* **Try it**: Search the data for the word "products". Reproduce every line where it is found.
** Information follows **
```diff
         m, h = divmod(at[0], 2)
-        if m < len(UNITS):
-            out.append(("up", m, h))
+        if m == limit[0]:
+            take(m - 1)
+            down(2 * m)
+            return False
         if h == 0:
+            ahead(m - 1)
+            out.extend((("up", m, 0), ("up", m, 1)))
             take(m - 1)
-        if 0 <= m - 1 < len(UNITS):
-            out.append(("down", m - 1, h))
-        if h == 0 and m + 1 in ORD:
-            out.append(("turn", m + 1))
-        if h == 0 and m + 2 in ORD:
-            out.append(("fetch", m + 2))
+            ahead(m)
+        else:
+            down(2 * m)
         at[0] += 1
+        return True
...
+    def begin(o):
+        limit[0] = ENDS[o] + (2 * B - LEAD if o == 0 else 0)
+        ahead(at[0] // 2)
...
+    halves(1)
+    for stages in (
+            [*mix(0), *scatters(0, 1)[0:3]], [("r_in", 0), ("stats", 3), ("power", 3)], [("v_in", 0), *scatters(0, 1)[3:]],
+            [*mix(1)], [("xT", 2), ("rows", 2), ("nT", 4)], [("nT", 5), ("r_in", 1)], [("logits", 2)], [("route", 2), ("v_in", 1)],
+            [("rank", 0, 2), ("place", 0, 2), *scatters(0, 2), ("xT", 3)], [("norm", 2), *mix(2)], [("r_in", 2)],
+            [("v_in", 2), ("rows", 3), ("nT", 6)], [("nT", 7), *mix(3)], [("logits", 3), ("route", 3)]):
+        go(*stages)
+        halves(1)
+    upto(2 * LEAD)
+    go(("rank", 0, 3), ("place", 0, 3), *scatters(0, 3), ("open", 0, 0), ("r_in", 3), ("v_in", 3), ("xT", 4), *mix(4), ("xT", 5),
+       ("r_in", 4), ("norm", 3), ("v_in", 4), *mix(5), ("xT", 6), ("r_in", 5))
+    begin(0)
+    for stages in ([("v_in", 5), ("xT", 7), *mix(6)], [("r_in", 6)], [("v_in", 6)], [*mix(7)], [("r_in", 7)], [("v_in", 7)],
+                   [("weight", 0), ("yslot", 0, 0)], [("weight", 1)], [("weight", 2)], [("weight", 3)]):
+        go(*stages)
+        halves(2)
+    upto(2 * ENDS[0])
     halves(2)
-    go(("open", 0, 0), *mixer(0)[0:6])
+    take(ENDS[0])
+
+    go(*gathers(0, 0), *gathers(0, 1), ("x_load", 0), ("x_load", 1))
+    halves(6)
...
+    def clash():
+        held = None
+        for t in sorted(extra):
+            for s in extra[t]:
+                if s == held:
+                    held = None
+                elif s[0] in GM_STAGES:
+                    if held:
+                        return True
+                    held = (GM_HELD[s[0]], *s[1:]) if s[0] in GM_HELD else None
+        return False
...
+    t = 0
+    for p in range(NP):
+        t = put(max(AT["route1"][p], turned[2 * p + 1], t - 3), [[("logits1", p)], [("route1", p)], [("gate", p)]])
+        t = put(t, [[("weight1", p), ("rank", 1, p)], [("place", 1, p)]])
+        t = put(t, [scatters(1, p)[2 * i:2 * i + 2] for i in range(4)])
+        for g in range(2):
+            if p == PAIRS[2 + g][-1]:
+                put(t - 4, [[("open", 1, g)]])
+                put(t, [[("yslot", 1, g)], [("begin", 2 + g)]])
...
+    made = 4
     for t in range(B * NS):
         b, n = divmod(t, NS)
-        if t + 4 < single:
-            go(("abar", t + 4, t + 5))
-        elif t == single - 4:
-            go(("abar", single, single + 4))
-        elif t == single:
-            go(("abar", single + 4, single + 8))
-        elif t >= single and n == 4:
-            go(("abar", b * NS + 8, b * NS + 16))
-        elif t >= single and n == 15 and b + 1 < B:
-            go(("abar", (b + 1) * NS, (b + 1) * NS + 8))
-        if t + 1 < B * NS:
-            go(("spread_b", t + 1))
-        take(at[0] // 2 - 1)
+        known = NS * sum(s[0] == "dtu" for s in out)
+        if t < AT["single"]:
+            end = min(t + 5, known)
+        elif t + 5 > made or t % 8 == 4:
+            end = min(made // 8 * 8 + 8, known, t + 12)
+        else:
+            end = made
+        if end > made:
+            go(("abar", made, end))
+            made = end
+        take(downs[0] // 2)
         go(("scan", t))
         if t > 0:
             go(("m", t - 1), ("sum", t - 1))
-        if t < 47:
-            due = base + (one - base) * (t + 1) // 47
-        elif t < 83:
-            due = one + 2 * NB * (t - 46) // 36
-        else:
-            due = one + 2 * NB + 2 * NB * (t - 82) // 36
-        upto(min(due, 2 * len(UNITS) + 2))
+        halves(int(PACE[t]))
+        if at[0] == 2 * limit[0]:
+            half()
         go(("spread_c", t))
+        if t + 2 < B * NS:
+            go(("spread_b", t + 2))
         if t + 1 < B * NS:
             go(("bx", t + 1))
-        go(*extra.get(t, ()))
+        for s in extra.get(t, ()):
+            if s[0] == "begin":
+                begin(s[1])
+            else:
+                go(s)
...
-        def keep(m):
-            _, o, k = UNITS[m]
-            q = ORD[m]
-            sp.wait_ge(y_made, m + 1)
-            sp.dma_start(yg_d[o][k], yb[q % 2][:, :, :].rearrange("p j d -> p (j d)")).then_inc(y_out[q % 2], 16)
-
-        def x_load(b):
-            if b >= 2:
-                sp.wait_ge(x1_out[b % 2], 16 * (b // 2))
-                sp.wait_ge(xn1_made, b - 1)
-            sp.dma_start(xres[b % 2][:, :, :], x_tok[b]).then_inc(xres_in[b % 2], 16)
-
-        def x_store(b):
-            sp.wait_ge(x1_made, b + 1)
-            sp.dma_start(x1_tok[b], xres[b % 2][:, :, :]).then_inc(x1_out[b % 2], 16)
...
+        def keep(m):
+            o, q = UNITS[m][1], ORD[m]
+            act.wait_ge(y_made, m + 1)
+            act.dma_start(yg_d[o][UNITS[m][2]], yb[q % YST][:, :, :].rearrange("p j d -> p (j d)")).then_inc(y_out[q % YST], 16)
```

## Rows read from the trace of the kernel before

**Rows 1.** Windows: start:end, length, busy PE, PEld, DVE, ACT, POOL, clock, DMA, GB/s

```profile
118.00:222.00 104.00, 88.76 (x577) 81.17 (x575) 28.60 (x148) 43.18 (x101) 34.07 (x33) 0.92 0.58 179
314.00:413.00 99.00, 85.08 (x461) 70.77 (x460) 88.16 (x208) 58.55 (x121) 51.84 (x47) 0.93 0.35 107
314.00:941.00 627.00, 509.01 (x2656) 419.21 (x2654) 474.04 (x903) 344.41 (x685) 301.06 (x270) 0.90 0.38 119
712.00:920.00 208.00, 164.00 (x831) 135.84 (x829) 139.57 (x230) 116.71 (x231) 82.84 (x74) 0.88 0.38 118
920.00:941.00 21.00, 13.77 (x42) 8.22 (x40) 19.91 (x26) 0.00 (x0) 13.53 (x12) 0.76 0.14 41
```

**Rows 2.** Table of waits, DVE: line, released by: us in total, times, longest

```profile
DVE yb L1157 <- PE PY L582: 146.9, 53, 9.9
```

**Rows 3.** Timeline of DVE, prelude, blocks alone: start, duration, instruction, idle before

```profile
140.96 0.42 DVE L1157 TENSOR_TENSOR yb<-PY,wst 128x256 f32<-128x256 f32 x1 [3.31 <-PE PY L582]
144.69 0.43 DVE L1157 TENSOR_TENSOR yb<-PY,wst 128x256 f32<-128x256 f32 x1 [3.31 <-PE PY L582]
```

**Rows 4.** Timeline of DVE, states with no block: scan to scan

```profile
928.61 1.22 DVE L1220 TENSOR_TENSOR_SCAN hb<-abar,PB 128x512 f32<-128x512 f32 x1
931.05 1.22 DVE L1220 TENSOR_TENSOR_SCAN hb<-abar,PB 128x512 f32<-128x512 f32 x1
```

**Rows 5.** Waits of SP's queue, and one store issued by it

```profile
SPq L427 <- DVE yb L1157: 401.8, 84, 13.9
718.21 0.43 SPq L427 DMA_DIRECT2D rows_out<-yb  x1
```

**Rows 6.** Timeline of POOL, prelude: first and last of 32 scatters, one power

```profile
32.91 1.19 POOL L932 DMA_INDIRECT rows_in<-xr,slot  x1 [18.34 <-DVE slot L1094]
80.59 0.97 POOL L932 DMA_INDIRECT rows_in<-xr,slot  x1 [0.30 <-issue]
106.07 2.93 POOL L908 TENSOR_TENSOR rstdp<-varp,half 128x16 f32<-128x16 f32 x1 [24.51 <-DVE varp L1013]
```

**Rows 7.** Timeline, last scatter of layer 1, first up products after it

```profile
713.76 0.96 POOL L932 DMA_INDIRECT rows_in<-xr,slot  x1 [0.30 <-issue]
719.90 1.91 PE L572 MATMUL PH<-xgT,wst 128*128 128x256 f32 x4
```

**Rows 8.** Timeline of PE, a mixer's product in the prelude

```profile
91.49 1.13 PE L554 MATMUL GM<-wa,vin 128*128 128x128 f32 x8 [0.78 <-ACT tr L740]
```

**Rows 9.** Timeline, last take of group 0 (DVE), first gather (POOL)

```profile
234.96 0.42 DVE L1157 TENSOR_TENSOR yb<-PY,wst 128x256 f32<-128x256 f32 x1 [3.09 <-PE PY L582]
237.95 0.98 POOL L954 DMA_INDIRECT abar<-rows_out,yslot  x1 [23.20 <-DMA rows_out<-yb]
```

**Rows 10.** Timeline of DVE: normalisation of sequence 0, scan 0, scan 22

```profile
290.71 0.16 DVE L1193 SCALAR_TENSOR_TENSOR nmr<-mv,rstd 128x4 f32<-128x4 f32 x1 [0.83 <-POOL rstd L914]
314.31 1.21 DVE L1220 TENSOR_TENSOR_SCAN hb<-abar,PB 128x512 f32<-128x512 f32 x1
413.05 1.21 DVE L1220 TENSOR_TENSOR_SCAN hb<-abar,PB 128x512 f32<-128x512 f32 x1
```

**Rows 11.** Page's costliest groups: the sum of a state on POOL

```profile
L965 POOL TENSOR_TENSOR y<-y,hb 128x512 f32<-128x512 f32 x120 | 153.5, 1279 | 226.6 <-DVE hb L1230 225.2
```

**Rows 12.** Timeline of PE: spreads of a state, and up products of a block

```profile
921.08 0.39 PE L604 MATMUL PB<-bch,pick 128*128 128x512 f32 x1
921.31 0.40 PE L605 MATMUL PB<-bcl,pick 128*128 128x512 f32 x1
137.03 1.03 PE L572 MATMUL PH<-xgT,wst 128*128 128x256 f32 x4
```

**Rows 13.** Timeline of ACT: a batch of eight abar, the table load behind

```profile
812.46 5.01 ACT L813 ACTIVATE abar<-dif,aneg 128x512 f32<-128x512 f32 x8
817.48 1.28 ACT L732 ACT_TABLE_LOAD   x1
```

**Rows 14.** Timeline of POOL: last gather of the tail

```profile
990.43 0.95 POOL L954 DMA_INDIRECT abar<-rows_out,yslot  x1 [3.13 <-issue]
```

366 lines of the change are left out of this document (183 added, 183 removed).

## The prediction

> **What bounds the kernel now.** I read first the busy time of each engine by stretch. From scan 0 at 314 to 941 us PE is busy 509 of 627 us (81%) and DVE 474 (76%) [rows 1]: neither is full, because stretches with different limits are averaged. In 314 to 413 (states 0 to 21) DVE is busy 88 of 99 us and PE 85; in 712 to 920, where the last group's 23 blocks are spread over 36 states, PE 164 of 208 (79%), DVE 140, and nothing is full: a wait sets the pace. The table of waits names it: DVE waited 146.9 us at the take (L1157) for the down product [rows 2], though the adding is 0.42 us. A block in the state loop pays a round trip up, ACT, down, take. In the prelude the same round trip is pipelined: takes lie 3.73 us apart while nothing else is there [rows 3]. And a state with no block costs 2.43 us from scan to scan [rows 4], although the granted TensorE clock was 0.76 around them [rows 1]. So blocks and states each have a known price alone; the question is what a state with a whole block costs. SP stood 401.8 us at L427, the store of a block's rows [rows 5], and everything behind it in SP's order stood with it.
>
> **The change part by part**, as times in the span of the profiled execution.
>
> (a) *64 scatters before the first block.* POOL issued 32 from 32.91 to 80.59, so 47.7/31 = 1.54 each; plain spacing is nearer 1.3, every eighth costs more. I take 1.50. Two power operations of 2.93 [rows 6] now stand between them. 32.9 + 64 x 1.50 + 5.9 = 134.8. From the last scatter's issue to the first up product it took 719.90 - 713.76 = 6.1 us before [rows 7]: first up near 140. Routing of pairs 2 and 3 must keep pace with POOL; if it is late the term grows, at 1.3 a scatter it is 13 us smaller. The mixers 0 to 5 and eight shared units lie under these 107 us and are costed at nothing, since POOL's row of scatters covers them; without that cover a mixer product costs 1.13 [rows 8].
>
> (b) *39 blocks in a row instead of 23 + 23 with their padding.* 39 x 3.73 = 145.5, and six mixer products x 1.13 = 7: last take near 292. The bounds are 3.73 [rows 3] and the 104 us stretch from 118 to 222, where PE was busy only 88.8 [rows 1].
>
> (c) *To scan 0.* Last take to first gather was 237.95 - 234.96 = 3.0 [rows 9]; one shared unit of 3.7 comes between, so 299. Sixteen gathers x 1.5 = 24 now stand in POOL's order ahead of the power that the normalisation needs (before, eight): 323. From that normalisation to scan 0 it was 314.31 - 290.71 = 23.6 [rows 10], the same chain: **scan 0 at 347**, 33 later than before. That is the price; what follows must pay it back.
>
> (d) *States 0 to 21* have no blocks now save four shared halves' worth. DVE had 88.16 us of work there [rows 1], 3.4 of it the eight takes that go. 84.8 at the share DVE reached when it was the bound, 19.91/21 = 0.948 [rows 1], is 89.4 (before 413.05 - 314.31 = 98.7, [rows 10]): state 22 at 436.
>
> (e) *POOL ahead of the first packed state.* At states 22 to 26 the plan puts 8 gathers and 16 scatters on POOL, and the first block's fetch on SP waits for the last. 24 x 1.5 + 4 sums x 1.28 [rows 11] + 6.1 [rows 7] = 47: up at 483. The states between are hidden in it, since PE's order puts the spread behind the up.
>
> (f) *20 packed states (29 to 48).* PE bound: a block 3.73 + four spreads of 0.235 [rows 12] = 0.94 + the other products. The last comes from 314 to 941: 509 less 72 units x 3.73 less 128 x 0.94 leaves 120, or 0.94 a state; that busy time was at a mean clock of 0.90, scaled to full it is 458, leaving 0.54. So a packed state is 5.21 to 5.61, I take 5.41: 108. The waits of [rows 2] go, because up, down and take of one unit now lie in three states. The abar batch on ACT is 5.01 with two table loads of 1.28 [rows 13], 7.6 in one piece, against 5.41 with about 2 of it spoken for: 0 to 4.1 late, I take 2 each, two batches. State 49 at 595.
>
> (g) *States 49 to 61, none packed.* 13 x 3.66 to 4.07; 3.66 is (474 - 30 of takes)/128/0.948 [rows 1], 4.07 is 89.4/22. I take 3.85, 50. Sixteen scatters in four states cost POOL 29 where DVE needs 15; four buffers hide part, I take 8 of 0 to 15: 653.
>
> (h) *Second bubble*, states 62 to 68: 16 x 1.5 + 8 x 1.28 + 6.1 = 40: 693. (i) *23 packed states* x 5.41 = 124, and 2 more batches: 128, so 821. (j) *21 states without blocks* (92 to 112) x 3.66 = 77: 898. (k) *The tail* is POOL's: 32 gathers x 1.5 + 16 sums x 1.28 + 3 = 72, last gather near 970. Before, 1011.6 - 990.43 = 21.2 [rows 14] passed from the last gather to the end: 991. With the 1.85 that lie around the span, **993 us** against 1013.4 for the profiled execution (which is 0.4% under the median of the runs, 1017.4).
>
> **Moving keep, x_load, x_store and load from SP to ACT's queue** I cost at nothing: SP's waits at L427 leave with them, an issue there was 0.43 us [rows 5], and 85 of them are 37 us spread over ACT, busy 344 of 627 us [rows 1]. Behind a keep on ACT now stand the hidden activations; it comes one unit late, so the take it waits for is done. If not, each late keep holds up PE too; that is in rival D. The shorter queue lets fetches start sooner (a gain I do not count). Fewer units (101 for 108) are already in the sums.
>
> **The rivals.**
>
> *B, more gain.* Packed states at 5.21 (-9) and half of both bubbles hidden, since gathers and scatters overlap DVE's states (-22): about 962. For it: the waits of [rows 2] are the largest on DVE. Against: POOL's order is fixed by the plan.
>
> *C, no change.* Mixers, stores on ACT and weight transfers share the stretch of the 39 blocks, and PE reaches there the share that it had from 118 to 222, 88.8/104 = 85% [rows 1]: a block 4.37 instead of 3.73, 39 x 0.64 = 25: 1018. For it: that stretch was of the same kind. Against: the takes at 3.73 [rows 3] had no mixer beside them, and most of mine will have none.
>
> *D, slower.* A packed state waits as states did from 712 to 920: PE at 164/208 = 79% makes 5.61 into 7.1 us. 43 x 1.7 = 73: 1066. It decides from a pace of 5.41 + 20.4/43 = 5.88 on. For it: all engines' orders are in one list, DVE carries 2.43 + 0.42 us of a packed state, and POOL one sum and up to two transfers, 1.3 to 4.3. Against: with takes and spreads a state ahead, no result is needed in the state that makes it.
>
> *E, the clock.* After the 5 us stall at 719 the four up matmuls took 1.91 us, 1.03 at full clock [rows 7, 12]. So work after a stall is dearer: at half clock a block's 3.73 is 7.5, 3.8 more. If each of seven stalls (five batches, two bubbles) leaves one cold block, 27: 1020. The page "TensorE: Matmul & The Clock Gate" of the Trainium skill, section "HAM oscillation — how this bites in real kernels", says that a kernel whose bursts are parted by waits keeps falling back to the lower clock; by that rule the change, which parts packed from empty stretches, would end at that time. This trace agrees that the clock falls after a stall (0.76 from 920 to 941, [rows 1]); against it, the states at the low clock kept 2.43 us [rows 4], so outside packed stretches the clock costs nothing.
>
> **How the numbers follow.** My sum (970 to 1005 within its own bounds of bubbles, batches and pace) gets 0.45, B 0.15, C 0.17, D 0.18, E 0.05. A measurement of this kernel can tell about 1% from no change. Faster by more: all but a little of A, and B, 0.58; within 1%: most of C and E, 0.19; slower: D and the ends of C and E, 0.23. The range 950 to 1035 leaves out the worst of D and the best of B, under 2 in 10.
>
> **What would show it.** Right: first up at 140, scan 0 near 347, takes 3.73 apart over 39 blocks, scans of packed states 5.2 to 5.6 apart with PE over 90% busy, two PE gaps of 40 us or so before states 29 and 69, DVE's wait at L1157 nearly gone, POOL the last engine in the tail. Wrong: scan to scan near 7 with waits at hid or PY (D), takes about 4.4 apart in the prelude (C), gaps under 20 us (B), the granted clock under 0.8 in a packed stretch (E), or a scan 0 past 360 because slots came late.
** End of Information **
* **Exercise response**:
**Rows 7.** Timeline, last scatter of layer 1, first up products after it
**Rows 12.** Timeline of PE: spreads of a state, and up products of a block
> (b) *39 blocks in a row instead of 23 + 23 with their padding.* 39 x 3.73 = 145.5, and six mixer products x 1.13 = 7: last take near 292. The bounds are 3.73 [rows 3] and the 104 us stretch from 118 to 222, where PE was busy only 88.8 [rows 1].
> (f) *20 packed states (29 to 48).* PE bound: a block 3.73 + four spreads of 0.235 [rows 12] = 0.94 + the other products. The last comes from 314 to 941: 509 less 72 units x 3.73 less 128 x 0.94 leaves 120, or 0.94 a state; that busy time was at a mean clock of 0.90, scaled to full it is 458, leaving 0.54. So a packed state is 5.21 to 5.61, I take 5.41: 108. The waits of [rows 2] go, because up, down and take of one unit now lie in three states. The abar batch on ACT is 5.01 with two table loads of 1.28 [rows 13], 7.6 in one piece, against 5.41 with about 2 of it spoken for: 0 to 4.1 late, I take 2 each, two batches. State 49 at 595.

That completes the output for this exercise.